Вуя заговорил через день. Сопротивление организационно к этому уже было готово, создав независимые друг от друга ячейки из двух и трех человек на низшем, первичном уровне. Вуя выдал имена. Одного из них, по имени Жигмонд, вытащили из его мясной лавки, прямо в окровавленном фартуке. Ему было приказано бежать, но он повелся на миф, что такой сильный человек, как его дорогой друг Вуя, способен выдержать все, что могут сотворить с ним нацисты. Это обстоятельство, а также его бизнес и большая семья заставили его остаться в городе, и он не поддался никаким мольбам скрыться.

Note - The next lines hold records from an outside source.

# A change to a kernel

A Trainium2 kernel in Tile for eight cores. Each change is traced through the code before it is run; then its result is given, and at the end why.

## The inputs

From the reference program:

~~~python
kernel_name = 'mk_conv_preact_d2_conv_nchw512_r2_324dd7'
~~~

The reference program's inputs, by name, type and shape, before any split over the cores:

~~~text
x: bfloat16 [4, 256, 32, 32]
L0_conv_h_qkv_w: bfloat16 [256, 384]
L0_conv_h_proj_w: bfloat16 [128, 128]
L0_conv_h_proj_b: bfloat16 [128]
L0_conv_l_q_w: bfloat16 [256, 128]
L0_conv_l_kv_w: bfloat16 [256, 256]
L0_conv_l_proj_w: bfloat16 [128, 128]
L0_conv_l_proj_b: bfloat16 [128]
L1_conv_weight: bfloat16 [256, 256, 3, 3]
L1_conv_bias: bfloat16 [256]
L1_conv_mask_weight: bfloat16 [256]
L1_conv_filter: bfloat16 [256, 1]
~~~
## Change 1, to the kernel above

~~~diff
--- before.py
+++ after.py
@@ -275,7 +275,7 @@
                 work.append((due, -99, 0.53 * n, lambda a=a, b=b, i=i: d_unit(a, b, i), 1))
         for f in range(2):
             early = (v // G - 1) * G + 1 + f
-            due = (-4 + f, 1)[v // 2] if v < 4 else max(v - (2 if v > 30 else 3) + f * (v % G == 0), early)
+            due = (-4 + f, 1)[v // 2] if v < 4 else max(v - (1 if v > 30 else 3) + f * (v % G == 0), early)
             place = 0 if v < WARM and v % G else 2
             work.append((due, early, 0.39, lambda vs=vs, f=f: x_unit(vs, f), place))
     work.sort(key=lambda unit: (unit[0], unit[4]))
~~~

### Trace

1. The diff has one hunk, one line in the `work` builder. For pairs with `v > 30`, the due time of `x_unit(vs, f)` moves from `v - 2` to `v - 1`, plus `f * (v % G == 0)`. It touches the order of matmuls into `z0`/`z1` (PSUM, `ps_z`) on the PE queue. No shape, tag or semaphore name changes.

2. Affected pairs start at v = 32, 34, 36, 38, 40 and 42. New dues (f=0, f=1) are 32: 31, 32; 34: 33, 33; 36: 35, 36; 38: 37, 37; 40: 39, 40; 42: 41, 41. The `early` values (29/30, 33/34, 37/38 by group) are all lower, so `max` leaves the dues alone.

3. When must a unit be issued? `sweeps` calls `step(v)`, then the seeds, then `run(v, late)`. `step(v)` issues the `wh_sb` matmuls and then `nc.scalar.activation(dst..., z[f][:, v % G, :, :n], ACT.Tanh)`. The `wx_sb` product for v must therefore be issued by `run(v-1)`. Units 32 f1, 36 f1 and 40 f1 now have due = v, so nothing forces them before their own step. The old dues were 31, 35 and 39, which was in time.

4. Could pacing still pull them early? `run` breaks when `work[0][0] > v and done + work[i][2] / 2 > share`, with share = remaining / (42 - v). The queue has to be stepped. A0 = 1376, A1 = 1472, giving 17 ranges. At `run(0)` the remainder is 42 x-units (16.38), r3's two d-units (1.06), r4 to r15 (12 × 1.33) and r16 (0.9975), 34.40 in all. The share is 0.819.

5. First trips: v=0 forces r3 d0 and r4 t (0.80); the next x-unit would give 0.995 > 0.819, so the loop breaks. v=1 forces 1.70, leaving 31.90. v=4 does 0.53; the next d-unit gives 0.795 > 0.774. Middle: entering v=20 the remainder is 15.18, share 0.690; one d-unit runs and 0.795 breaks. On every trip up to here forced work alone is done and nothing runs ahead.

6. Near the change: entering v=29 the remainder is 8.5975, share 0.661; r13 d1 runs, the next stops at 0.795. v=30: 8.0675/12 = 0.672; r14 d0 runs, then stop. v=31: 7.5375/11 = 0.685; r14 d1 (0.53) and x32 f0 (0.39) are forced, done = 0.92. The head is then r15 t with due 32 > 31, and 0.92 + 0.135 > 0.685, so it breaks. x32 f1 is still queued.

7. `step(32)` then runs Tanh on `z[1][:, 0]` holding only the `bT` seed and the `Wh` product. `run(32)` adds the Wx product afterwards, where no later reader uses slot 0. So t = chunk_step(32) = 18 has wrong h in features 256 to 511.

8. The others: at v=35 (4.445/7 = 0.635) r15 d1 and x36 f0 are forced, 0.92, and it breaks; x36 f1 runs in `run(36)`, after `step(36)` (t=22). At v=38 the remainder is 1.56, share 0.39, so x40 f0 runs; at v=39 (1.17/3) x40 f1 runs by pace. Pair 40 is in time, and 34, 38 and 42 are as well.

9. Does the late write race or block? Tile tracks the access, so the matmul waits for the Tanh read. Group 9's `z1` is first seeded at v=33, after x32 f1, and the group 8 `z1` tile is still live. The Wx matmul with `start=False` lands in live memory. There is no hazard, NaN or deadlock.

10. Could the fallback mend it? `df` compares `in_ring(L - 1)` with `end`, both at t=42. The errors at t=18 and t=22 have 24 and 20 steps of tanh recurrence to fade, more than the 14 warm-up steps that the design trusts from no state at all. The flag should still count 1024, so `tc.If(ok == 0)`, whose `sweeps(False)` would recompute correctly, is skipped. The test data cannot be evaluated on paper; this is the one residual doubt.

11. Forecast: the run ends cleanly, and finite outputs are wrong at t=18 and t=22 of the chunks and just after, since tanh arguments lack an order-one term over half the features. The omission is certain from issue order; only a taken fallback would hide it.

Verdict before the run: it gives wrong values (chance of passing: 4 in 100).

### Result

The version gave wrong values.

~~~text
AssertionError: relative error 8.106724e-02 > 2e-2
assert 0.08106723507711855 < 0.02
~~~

Шмайсер и гранаты, которые Жигмонд спрятал в туше свиньи, были у него конфискованы в качестве дополнительных доказательств, если таковые вообще были необходимы, его вины.

Третья ножка треножника их ячейки выполнила приказ, бежав в другую партизанскую группу на север, избежав ареста. Он ушел всего за несколько часов до появления нацистов у его мастерской по обивки мебели.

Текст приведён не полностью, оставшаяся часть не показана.